Sunday 10th August - I am drafting this blog from a pristinely clean new police cell in Kent. Rather liberating to have nothing but a Bible, a pen and paper, a couple of blankets and the clothes I came in. Nothing to do but sleep, pray, read the Bible and write this blog and I have been mostly sleeping - the matress is twice as think as my camping matress and it's lovely and quiet. I'm sure it's rather different if you had to stay here for any length of time. The policeman checking me in was friendly and joking "have you taken drugs or alcohol today and if not, why not?" and keen to talk about how much he supports our cause. The freckled jailor who delivered my room service said that he wished that he had people like us more often as we were so polite. I said we would do our best! We got off with a caution and I even got back in time for a shower and dinner before our Hartley Wintney Operation Noah Group meeting in the evening! It's quite hard to be back in the real world, with all the STUFF, and all the people who don't KNOW what we know. A funny thing - I told a detective who was in charge of getting us from the van to our cells that Climate Camp was like an oasis of how things should be and he said that the name of the police project in charge of the Climate Camp action, randomly generated by a computer was "Operation Oasis".

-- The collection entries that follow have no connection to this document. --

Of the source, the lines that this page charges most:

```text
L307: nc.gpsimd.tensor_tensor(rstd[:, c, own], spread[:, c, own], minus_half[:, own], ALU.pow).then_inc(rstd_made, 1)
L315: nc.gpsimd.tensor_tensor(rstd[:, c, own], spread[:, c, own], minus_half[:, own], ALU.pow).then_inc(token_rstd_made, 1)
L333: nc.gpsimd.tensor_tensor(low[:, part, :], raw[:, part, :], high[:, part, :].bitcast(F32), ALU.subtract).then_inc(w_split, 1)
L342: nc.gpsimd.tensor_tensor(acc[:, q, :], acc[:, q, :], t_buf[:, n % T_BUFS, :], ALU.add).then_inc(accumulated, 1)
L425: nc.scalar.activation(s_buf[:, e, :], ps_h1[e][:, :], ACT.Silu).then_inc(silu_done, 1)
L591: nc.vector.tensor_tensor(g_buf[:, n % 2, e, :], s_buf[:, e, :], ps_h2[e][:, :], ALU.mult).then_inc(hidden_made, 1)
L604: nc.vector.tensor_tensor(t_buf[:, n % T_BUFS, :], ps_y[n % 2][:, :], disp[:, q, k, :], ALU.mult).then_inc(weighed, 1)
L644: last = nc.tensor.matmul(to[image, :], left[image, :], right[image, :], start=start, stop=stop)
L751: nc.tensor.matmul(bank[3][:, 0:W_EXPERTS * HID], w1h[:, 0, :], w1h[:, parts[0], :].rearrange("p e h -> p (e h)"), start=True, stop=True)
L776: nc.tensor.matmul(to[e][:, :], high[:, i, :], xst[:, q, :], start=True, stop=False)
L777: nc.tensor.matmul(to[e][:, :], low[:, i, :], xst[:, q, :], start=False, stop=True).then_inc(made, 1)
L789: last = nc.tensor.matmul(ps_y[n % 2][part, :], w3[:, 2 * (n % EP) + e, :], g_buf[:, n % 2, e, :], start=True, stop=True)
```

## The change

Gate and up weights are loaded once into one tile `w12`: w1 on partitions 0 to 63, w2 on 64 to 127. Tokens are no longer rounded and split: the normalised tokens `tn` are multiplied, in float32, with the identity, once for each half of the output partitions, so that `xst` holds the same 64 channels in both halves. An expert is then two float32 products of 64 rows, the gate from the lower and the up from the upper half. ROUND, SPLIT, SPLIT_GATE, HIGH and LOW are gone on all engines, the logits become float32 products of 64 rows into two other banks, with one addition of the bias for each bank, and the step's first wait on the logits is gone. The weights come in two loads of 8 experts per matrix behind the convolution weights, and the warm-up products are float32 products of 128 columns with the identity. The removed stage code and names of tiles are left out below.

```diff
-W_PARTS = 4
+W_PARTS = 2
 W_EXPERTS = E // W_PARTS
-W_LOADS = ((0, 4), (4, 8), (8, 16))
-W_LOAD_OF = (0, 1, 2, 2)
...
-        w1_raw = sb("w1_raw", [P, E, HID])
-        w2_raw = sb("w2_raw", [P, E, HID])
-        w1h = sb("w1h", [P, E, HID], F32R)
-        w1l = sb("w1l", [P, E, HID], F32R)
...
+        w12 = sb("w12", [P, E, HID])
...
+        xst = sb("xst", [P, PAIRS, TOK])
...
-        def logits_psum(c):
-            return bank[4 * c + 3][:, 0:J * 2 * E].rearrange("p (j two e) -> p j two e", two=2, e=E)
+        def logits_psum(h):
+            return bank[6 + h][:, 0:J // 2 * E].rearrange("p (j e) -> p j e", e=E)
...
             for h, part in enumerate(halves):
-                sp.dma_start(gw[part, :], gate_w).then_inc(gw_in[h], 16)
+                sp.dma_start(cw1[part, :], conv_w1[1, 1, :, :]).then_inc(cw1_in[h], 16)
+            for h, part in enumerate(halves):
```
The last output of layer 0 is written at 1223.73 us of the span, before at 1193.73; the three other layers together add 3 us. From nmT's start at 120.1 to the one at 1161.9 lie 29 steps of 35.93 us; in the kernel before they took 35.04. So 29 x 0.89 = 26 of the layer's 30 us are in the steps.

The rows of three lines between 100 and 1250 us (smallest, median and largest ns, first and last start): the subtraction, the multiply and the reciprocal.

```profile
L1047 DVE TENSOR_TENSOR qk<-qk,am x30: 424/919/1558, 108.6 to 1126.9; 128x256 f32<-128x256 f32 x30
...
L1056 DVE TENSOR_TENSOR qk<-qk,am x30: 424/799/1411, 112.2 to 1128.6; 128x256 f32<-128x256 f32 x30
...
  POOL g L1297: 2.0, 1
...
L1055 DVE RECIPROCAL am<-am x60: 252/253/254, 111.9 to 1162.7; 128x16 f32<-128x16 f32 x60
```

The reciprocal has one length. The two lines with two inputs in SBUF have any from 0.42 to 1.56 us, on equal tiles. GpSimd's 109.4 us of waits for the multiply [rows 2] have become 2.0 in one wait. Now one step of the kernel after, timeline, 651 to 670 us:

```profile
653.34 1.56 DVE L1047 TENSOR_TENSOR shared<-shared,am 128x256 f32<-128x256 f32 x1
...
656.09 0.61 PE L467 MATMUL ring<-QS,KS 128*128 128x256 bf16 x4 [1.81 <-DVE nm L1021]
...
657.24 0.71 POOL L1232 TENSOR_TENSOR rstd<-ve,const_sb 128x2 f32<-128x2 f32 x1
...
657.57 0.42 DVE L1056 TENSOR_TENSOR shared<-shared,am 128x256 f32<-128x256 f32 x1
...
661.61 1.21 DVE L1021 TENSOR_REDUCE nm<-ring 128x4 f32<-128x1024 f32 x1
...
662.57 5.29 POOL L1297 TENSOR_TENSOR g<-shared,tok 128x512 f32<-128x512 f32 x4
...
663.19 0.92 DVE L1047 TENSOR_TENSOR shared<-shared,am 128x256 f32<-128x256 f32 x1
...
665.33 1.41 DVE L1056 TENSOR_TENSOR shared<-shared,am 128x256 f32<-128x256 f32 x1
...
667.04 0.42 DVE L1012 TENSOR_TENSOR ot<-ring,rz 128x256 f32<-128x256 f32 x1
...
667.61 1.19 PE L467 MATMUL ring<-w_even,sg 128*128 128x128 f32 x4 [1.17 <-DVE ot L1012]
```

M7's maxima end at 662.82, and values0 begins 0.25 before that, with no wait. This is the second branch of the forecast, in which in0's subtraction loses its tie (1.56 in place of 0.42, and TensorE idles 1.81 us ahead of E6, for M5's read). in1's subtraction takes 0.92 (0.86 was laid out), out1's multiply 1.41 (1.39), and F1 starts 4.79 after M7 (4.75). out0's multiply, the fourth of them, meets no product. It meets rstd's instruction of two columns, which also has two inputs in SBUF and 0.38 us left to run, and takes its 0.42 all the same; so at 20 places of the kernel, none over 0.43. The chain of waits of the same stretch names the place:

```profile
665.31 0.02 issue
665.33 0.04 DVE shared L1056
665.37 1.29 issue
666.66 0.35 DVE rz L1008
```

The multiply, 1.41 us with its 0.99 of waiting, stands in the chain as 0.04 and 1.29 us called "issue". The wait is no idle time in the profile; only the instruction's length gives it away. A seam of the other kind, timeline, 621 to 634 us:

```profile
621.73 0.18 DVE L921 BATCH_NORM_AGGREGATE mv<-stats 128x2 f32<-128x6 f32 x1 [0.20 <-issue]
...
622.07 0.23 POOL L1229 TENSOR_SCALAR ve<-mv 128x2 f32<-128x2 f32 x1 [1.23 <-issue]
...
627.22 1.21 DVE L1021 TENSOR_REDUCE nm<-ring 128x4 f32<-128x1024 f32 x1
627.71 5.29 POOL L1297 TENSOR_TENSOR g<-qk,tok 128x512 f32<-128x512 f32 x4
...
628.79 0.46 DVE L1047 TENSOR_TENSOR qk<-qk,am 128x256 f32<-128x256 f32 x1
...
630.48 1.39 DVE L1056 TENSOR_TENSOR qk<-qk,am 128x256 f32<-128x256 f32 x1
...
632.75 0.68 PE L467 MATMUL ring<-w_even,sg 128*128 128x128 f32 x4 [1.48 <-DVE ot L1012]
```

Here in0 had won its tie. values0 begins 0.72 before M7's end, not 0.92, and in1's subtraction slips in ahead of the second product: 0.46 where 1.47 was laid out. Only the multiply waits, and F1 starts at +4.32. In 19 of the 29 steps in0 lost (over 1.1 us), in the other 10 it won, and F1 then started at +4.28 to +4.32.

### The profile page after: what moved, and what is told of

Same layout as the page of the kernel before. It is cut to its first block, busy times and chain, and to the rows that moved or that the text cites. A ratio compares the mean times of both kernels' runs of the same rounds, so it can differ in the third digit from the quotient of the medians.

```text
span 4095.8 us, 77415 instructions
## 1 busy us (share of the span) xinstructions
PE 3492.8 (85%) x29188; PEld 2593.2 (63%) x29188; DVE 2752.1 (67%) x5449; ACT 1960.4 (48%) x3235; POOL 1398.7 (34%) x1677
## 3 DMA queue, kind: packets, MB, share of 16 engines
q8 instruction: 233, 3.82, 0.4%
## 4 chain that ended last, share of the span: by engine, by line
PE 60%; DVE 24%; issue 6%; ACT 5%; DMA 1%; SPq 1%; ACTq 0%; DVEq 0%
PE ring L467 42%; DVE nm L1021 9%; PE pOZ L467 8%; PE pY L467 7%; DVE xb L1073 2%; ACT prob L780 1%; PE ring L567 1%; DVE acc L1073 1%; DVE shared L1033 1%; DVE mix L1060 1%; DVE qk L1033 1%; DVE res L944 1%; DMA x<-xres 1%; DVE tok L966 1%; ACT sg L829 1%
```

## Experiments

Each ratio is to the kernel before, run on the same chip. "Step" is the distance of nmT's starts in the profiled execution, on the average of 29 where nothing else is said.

Addendum.  Reading through this, my experience seems rather at odds with what others have reported e.g. www.climatecamp.org.uk which shows that there was a lot of unnecessary police brutality against the protestors.  I guess I was lucky not to be on the receiving end of any of this and I would agree that the protest seemed to be incredibly over-policed and there was a lot of unnecessary controls.  All food and supplies for the camp, which was feeding 1200 plus people per day at a suggested £4 day donation, had to be wheel-barrowed about 1/2 a kilometer to the site and we had to go through a police check point on the way out and the way in!  Hundreds of items were confiscated - from bicycle locks to hand made soap.   A friend had his walking stick confiscated on his way in and it was not returned to him on his way out - I believe that this was because they lost it, not because they meant not to return it, but either way, my friend was not too pleased!